The use of the protection quantity effective dose as a risk metric is a recurring topic of discussion in the scientific community. The limits of such a radiation index are well known. For instance, effective dose was not originally defined for the estimation of personal risk and does not consider age and sex factors. However, it is a metric that allows the comparison of different modalities and procedures in terms of radiation burden. In this scenario, the ICRP Task Group 79 is working on a report to provide guidance on when the quantity effective dose can be used [18] claiming that “the use of effective dose for patient exposures is problematic particularly when it is used to assess risk in specific individuals, including children. However, effective dose may be a useful tool for comparisons of, for example, different diagnostic examinations and interventional procedures, the use of different technologies for the same medical examinations, and the use of similar technologies and procedures in different hospitals and countries.” The relative effective dose (EDr) introduced in this study showed the best agreement with the risk characterization depicted using risk index, namely the closest metric to the actual patient risk. EDr can offer a new approach in the use of effective dose as a risk quantity extending its sensitivity to also include age and sex factors while maintaining the established prevalence and usefulness of the concept.

This study was limited to only two clinical protocols and one scanner model. Future studies can investigate the described comparisons for a wider range of clinical operations and scanner models. Also, the patient cohorts only included adult subjects; the methodology can be extended to pediatric practice. Furthermore, for each metric, the data distribution is not uniform with only a few reported cases (Figs. 1 and 2) showing high values in the y-axes.

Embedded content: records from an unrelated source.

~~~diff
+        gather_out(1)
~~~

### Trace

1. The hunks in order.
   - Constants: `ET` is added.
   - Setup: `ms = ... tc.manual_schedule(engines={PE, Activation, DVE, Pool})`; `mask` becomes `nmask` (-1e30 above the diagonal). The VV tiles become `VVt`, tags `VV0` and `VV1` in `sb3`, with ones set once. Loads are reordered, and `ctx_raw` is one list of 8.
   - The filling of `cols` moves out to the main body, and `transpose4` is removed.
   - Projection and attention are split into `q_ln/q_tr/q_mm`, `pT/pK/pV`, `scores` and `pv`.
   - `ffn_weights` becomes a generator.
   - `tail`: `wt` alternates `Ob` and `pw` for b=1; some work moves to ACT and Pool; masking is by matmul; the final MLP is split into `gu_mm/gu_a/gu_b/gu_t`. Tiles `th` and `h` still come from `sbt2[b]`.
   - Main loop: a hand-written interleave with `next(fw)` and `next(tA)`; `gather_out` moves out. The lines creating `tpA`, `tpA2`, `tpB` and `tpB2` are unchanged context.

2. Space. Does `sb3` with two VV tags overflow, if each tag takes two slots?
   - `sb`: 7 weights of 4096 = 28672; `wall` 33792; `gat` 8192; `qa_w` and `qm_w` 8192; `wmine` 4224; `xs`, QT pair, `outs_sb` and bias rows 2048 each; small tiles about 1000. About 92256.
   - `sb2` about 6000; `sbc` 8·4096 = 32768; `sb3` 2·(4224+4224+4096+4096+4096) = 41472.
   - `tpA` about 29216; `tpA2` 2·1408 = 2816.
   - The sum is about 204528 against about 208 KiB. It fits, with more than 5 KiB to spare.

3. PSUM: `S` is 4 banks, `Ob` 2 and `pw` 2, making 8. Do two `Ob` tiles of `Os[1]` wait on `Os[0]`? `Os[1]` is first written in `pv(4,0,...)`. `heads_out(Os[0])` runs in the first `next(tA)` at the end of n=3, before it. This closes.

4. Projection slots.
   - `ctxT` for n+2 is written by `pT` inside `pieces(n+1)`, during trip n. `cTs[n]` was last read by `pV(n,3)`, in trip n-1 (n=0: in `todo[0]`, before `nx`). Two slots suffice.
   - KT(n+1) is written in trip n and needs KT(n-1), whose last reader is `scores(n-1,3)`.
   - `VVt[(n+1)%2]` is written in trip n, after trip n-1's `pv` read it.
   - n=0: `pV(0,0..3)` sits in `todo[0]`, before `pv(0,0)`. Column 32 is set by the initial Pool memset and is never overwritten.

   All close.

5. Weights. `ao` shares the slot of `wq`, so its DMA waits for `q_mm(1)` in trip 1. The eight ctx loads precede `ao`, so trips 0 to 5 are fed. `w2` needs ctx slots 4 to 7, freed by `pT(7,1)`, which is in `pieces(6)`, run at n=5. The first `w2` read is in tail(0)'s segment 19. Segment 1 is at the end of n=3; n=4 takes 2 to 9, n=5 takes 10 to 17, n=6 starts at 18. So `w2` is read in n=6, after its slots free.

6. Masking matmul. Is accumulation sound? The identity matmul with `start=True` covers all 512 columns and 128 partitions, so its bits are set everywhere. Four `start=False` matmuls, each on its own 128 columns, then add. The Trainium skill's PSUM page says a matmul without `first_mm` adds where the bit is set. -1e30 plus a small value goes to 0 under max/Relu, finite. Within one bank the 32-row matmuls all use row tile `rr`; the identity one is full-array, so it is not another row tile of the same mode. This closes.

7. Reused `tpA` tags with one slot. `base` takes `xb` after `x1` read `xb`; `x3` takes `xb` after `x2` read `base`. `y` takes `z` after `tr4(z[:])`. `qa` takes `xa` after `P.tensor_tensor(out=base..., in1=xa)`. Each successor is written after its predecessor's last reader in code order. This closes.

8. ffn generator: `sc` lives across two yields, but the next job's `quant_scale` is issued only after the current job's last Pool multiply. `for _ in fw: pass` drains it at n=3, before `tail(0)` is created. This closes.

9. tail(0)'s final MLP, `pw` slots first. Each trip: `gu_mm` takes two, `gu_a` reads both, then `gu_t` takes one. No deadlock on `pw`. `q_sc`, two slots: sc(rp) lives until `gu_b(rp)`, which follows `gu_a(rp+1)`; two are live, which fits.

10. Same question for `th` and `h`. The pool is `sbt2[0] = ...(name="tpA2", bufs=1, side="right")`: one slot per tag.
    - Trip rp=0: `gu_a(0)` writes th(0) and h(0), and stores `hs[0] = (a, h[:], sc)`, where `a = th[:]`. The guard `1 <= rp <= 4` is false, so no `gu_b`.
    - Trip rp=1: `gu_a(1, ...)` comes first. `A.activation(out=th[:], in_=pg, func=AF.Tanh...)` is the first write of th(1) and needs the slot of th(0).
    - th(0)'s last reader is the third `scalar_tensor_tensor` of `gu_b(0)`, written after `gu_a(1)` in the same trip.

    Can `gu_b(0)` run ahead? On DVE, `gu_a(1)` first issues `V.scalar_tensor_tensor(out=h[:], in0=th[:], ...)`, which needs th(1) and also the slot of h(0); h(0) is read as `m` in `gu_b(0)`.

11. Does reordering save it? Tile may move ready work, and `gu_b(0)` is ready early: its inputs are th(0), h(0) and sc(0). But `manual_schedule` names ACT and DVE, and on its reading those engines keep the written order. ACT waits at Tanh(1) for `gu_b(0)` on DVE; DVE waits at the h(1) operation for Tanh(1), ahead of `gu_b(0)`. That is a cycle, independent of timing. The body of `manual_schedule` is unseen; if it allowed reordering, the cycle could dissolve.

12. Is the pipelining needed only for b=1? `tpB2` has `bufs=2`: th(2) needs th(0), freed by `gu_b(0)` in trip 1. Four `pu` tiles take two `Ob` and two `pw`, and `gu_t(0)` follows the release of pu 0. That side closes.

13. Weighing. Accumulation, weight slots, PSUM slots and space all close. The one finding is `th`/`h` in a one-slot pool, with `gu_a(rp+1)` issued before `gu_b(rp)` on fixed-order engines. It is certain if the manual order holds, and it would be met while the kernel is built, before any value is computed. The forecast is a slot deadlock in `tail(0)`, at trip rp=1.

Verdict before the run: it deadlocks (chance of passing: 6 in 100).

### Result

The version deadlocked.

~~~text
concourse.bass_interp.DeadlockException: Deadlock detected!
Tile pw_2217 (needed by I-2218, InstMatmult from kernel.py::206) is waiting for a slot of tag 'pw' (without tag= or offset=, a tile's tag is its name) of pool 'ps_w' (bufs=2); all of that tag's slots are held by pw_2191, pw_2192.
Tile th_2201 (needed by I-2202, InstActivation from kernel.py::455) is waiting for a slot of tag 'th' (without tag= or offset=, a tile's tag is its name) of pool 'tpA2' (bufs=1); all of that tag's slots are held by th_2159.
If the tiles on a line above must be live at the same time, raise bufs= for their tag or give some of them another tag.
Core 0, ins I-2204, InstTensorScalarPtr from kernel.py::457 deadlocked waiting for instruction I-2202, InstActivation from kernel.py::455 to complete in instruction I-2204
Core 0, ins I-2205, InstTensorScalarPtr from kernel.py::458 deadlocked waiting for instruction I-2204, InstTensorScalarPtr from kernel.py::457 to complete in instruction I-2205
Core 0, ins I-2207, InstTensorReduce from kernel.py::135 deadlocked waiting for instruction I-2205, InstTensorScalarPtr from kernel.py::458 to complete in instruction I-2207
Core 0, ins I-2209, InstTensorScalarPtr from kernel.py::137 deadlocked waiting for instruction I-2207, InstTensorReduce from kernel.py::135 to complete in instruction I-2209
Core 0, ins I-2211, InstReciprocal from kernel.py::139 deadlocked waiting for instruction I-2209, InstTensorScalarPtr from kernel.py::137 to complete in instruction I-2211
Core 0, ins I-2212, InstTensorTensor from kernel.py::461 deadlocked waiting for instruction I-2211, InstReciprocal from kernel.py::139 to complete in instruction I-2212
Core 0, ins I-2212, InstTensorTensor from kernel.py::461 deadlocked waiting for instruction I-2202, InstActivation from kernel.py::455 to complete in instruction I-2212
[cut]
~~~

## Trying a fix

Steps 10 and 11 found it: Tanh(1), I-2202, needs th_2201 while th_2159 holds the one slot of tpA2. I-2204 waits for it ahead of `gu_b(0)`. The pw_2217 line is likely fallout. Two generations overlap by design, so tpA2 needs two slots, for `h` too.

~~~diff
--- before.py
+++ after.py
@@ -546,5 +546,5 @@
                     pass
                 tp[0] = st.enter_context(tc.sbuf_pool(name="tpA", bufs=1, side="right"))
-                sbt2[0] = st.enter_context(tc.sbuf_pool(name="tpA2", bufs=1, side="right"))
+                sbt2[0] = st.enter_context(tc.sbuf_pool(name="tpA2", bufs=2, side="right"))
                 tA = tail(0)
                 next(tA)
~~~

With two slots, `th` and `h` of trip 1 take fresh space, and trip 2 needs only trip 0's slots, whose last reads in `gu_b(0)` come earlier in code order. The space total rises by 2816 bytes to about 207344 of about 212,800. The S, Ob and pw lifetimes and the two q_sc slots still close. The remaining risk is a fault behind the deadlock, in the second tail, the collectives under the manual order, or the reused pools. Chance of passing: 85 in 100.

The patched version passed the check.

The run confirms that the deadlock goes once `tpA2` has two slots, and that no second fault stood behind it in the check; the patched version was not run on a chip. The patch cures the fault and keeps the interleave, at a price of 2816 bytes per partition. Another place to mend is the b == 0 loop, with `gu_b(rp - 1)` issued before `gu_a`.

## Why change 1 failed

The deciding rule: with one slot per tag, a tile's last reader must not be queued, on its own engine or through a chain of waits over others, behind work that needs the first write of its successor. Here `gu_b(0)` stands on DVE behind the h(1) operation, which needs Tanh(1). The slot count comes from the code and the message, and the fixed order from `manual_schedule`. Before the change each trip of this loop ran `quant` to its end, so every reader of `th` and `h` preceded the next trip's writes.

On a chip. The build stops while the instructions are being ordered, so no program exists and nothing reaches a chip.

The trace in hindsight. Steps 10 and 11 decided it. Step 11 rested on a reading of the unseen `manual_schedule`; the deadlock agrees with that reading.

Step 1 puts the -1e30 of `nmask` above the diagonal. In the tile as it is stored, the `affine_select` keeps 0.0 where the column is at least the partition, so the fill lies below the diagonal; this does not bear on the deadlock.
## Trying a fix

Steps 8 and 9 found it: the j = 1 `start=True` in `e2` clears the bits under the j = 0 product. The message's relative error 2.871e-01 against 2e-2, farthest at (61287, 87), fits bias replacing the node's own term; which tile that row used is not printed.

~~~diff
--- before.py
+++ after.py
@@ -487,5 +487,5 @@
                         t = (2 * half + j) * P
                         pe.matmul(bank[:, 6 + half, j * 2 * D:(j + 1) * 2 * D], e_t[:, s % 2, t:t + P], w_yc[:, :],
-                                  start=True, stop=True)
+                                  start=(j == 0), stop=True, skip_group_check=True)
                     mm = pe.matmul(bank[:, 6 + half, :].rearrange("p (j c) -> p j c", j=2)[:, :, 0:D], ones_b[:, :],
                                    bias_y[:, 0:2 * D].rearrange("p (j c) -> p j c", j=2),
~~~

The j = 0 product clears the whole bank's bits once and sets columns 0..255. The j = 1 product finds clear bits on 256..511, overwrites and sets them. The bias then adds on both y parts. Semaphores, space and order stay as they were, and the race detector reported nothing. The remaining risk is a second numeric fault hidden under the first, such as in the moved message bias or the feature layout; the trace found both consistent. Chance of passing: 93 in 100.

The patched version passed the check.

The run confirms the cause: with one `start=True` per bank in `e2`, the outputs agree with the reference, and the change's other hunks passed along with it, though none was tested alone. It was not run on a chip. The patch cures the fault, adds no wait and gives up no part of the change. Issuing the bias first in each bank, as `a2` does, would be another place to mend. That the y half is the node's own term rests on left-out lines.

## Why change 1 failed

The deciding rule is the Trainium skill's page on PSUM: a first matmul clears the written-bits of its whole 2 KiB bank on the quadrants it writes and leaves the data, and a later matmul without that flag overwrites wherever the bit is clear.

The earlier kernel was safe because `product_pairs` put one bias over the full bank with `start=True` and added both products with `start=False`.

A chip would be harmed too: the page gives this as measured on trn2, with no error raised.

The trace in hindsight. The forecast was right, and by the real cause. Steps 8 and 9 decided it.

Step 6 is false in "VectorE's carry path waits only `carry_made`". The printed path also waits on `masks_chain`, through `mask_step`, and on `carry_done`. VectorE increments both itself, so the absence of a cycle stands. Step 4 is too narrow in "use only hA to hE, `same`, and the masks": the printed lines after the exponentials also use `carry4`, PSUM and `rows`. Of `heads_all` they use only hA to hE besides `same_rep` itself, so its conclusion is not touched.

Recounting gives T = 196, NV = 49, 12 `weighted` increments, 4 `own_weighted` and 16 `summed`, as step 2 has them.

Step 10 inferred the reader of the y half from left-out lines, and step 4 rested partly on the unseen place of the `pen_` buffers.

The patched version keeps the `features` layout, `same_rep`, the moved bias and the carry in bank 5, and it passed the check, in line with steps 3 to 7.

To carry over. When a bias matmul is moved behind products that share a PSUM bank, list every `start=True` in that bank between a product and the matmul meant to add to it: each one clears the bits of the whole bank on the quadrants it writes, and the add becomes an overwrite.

Such outlier data can affect the linear regression results; in this study, we did not exclude any values. Moreover, like all dosimetric studies in real CT populations, the scanning range can affect the estimation of dose quantities and introduce a systematic source of variability. In this study, we used a previously validated approach that considered the actual scanned area to calculate doses to 25 organs in male and 26 organs in female patients [11, 12]. The presented data can enable the systematic study of dose and patient size to improve consistency and reduce variability in clinical operations [23]. Lastly, it is important to emphasize that, whereas the characterization of risk is a critical aspect of justification and optimization and is a focus of the present study, for a comprehensive radiological procedure evaluation, the induced benefits should be considered as well [5, 22]. The implementation of automated techniques to measure CT image quality in vivo and in patient populations will enable the simultaneous assessment of radiation burden and image quality to put them in balance to achieve consistent and optimized imaging [26,27,28].

Conclusions

This study showed how radiation risk characterization in CT populations is strongly affected by the surrogate used to describe it. When making decisions pertaining to clinical practice and optimization, healthcare professionals should exercise care in ascribing an implicit risk to factors that do not closely reflect risk.